Стиснув в руках пару мускатных орехов, она тихо сказала:
— Во всем виновата я.
— Нет, дорогая, никто не виноват. Такое случается.
— Она была благодарна Гастону за сочувствие в голосе, хотя и удивилась.
— Если бы я не притащила Лемонье…
— И если бы я не помог тебе? Прошу тебя, не терзайся, потому что тогда мне придется разделить с тобой вину!
В его взгляде сквозила ирония, так напоминавшая Жана.

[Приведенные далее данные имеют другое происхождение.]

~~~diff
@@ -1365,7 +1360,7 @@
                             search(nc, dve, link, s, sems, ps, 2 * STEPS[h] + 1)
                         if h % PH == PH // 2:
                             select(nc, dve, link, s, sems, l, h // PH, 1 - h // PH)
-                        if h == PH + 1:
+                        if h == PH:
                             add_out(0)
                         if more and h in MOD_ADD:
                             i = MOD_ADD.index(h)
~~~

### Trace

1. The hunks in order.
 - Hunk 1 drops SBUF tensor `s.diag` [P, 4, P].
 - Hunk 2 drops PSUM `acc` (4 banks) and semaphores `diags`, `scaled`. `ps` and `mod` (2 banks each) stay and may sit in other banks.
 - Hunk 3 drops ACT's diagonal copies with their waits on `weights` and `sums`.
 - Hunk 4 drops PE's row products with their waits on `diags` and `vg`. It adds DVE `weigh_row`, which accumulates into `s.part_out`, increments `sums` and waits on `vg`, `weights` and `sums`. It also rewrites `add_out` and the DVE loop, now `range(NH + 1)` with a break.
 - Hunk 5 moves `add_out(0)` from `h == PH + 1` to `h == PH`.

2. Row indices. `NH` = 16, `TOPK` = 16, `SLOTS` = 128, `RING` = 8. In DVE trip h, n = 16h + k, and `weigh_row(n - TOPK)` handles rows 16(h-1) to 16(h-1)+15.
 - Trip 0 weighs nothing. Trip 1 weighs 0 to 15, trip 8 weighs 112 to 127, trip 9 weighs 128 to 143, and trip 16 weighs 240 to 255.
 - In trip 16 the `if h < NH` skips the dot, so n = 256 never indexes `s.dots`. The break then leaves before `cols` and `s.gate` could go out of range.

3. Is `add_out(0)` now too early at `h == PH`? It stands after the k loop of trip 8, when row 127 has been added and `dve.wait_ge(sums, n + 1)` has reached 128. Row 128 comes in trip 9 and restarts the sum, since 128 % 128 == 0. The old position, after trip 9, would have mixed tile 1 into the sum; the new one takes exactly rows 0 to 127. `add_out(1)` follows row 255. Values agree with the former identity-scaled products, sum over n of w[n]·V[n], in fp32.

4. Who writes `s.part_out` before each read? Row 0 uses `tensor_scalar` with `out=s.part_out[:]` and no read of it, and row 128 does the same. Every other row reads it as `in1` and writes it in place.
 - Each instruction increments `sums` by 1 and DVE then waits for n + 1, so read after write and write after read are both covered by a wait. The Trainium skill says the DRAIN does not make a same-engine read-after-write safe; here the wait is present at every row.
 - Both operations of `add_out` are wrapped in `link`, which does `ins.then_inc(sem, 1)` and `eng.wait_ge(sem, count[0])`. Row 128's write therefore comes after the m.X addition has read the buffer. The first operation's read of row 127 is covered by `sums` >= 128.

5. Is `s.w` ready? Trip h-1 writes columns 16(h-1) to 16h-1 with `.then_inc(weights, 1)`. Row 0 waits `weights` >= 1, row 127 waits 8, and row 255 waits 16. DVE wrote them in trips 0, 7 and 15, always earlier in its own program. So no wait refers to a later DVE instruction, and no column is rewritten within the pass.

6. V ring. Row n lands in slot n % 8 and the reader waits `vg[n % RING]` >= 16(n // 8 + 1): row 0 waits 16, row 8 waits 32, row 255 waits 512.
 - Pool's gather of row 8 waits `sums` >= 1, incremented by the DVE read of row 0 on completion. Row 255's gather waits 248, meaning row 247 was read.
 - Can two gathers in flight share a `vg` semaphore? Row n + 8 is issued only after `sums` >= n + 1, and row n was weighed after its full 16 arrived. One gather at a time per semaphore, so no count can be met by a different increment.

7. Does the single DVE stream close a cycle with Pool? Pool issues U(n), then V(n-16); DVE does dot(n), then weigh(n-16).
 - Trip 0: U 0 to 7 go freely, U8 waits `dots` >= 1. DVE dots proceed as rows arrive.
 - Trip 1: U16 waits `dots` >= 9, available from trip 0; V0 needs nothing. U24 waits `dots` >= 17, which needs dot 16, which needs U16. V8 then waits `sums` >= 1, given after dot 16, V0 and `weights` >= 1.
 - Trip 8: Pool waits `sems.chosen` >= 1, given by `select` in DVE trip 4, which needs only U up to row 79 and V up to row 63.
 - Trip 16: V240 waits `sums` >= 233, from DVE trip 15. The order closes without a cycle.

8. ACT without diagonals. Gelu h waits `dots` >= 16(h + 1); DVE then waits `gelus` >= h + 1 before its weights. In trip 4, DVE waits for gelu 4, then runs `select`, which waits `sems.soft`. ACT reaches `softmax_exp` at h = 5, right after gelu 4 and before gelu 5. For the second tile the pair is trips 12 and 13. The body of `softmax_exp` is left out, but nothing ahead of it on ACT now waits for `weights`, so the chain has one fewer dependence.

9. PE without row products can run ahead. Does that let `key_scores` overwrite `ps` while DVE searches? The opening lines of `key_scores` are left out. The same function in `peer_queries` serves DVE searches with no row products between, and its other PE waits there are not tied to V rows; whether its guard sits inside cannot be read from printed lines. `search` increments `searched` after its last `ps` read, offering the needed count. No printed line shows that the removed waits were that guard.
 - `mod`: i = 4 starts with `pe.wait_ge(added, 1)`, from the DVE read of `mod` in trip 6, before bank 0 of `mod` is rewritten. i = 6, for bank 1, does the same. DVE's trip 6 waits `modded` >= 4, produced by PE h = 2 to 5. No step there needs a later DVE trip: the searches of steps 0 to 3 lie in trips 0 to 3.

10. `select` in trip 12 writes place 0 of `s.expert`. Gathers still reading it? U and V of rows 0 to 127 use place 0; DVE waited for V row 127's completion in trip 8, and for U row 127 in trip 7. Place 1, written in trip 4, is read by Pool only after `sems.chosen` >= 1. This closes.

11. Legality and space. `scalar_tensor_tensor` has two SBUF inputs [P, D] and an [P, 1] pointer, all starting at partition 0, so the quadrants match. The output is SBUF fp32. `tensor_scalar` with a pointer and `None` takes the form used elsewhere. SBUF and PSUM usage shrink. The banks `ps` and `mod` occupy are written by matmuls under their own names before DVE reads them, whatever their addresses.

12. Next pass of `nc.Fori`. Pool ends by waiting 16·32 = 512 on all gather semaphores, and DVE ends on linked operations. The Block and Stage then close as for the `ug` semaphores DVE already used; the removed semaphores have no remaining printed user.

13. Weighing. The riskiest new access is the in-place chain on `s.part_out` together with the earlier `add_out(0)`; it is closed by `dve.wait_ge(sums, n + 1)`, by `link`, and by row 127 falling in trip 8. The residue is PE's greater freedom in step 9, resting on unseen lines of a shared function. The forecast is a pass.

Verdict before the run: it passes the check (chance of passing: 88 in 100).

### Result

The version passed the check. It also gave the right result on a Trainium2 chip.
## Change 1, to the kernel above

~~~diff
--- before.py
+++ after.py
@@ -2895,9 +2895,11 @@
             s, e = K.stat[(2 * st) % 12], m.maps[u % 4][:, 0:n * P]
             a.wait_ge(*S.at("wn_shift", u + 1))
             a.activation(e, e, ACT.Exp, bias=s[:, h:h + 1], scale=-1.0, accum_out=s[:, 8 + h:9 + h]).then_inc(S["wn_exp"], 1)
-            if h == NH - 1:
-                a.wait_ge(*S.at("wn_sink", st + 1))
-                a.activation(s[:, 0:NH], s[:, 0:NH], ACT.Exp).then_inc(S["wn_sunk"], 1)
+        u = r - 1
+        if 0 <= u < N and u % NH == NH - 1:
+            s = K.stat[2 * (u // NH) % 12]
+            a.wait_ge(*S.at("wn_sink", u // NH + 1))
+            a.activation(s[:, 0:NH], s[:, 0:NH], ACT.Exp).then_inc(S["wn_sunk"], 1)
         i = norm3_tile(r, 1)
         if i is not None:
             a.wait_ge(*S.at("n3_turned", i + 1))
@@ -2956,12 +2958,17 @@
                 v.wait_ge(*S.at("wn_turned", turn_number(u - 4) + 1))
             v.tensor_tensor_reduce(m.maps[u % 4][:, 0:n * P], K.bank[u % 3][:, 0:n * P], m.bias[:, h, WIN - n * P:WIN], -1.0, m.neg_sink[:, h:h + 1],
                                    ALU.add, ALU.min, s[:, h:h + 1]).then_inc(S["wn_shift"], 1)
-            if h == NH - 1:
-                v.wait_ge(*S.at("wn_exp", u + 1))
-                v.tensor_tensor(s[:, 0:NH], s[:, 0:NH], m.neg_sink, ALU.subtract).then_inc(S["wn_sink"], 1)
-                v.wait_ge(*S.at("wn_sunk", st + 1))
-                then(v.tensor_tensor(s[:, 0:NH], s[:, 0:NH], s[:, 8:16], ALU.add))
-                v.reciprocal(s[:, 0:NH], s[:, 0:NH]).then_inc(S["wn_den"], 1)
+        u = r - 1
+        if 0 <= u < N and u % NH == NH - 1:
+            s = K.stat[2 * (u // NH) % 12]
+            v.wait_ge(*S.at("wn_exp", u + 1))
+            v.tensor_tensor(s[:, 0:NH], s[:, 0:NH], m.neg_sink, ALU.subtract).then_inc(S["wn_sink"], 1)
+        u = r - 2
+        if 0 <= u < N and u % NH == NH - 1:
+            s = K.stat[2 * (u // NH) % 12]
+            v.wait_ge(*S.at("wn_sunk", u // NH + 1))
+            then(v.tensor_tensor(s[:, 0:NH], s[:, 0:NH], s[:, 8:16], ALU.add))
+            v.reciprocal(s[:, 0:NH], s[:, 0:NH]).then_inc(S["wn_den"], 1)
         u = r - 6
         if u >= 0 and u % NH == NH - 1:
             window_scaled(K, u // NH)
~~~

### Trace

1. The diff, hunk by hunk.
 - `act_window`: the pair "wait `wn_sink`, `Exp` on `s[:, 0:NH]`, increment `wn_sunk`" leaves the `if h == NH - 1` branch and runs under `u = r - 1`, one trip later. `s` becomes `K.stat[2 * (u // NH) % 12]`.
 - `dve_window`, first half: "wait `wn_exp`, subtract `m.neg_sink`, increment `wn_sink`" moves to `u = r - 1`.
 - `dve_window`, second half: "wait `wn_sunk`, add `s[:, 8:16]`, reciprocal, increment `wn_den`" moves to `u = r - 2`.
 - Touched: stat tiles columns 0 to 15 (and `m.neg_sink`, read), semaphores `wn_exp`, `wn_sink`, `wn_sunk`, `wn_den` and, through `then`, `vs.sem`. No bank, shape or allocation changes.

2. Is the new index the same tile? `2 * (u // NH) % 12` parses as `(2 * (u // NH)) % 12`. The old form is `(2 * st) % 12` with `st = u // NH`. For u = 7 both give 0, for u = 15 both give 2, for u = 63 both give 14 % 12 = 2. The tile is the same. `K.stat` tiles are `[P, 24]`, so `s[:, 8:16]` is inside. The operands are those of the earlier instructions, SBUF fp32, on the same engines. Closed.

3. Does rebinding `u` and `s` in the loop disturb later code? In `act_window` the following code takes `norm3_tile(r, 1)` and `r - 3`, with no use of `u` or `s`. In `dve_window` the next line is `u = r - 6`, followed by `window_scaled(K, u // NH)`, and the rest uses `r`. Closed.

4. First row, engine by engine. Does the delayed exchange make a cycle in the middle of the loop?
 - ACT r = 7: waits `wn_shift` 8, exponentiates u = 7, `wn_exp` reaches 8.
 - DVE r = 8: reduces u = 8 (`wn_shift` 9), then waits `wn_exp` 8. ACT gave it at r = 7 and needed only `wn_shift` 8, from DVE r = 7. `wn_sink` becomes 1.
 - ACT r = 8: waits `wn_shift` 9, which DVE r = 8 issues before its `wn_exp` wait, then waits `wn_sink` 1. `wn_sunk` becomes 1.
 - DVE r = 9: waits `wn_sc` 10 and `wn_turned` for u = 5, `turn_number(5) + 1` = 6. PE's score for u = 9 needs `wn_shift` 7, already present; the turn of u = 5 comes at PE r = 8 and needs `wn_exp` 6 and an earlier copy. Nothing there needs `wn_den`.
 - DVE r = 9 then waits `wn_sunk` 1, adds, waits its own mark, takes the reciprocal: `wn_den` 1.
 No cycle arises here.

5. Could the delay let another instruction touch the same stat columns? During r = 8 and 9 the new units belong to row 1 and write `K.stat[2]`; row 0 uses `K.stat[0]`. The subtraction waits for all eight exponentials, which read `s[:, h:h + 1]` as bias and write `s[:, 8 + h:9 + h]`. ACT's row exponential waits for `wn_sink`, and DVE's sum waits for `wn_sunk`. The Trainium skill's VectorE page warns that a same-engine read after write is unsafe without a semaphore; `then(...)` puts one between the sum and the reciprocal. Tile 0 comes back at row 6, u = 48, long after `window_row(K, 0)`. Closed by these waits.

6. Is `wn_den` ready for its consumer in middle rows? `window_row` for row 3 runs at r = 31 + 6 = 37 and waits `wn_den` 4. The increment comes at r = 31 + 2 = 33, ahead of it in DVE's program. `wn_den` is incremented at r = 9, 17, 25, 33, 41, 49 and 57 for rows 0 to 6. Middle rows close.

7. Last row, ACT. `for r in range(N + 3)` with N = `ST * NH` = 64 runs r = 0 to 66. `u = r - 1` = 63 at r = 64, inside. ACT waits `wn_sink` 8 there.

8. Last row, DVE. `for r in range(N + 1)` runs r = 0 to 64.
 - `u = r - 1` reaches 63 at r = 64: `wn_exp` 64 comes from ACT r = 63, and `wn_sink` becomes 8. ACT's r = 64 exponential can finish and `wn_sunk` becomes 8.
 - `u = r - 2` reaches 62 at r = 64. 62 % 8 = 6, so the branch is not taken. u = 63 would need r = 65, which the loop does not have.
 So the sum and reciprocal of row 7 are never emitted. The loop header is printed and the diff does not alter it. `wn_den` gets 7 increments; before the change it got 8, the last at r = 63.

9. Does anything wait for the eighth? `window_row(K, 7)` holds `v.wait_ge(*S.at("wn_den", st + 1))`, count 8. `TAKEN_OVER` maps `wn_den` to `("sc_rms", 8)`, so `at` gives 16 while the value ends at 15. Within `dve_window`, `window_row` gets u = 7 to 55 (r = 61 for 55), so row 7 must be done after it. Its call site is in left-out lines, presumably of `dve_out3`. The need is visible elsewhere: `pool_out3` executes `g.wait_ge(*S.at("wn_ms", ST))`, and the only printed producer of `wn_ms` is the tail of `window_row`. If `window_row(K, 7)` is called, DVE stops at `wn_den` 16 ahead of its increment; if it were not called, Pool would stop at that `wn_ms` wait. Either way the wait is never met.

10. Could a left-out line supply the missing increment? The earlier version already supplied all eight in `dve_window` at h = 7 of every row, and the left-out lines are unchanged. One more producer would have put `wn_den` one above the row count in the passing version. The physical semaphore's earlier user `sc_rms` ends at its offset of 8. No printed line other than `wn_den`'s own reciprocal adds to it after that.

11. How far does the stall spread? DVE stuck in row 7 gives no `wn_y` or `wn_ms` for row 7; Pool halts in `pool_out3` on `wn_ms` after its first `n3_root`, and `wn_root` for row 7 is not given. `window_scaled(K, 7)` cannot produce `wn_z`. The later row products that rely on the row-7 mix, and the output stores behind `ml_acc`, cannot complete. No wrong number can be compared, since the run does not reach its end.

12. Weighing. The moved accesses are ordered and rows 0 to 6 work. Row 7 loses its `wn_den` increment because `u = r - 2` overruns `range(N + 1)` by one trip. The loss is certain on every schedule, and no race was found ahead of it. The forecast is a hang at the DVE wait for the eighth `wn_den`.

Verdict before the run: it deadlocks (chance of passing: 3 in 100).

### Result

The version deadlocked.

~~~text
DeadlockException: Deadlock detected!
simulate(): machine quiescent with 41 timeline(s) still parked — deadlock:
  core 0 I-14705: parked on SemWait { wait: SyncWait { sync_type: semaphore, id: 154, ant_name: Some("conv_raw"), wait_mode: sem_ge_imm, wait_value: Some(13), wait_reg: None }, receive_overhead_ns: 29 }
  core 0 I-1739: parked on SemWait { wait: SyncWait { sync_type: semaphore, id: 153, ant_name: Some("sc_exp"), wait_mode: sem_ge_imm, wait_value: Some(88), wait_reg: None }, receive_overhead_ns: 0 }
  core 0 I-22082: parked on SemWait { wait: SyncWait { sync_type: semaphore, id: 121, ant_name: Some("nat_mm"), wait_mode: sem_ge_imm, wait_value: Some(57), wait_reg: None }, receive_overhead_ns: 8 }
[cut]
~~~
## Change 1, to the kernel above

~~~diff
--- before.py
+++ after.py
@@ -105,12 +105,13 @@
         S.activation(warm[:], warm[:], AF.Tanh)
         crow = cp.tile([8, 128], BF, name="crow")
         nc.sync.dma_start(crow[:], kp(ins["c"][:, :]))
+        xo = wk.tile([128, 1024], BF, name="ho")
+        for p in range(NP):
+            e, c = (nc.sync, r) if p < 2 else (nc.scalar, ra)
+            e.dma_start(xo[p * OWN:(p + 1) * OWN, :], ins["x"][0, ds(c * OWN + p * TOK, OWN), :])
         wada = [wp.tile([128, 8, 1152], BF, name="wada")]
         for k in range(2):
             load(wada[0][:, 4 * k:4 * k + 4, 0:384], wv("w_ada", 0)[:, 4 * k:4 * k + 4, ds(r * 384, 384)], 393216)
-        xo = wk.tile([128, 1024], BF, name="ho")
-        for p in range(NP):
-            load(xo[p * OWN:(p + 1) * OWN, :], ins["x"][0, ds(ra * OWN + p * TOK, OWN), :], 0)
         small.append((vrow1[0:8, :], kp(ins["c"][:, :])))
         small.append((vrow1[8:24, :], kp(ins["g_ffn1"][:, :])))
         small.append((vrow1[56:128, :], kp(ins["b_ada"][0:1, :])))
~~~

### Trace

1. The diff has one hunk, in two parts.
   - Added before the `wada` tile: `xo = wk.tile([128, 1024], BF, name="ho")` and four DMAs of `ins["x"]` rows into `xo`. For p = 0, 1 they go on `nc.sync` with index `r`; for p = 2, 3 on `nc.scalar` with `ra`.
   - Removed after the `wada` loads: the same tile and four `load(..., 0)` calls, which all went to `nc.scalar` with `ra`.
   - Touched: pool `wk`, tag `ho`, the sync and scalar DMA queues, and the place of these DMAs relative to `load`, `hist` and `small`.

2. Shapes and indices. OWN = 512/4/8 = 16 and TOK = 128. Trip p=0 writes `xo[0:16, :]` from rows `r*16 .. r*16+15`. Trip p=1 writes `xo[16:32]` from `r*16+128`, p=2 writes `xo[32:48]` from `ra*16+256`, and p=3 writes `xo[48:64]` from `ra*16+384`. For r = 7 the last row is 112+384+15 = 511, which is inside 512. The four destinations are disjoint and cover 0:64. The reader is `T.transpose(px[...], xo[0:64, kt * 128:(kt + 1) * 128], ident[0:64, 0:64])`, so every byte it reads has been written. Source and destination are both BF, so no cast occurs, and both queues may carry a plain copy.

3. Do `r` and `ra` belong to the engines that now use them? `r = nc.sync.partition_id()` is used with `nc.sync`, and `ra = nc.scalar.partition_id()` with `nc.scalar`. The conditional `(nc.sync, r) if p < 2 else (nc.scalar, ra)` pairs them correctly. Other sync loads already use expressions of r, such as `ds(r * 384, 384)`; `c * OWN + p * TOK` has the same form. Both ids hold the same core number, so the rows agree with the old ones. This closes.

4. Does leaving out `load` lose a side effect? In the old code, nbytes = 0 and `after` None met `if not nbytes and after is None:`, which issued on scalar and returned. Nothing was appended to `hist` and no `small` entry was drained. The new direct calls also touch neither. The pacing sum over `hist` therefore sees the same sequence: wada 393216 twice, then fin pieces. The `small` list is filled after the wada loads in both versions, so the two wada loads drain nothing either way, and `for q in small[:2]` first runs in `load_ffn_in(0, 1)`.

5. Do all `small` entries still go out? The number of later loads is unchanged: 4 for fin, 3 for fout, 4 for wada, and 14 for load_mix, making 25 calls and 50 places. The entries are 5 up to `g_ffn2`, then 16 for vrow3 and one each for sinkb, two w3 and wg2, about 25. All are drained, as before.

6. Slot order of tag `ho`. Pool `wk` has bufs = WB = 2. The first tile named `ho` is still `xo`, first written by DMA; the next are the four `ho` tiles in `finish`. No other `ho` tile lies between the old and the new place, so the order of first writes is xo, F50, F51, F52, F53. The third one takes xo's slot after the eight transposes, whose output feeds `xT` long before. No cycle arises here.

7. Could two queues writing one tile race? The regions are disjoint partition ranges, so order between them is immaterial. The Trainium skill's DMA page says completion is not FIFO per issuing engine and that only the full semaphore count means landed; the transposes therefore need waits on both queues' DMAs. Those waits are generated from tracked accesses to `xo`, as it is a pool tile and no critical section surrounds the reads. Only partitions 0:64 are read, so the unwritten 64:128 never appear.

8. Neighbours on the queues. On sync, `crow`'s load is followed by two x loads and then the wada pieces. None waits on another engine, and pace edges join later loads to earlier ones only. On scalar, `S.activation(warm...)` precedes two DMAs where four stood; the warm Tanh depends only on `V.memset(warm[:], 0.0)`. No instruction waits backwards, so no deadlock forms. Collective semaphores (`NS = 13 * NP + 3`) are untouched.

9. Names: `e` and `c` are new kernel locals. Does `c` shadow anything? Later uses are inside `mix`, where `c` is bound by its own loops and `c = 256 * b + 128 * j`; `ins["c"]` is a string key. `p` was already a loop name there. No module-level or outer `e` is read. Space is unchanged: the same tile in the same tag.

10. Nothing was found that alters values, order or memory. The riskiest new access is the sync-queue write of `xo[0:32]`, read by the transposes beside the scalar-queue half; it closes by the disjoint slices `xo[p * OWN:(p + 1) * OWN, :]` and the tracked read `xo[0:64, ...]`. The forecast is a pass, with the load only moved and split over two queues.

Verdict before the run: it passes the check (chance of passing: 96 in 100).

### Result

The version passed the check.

Он сказал то, что хотел сказать, но не только ради этого начал разговор. Он еще хотел развеселить ее.
— Я когда-нибудь говорила тебе, Гастон, какой ты замечательный и как нравишься мне?
Он вздохнул с притворным удовлетворением, хотя глаза его блестели так же ярко, как золотая серьга в ухе.
— А я думал, ты не замечаешь. Ты считаешь, я красив?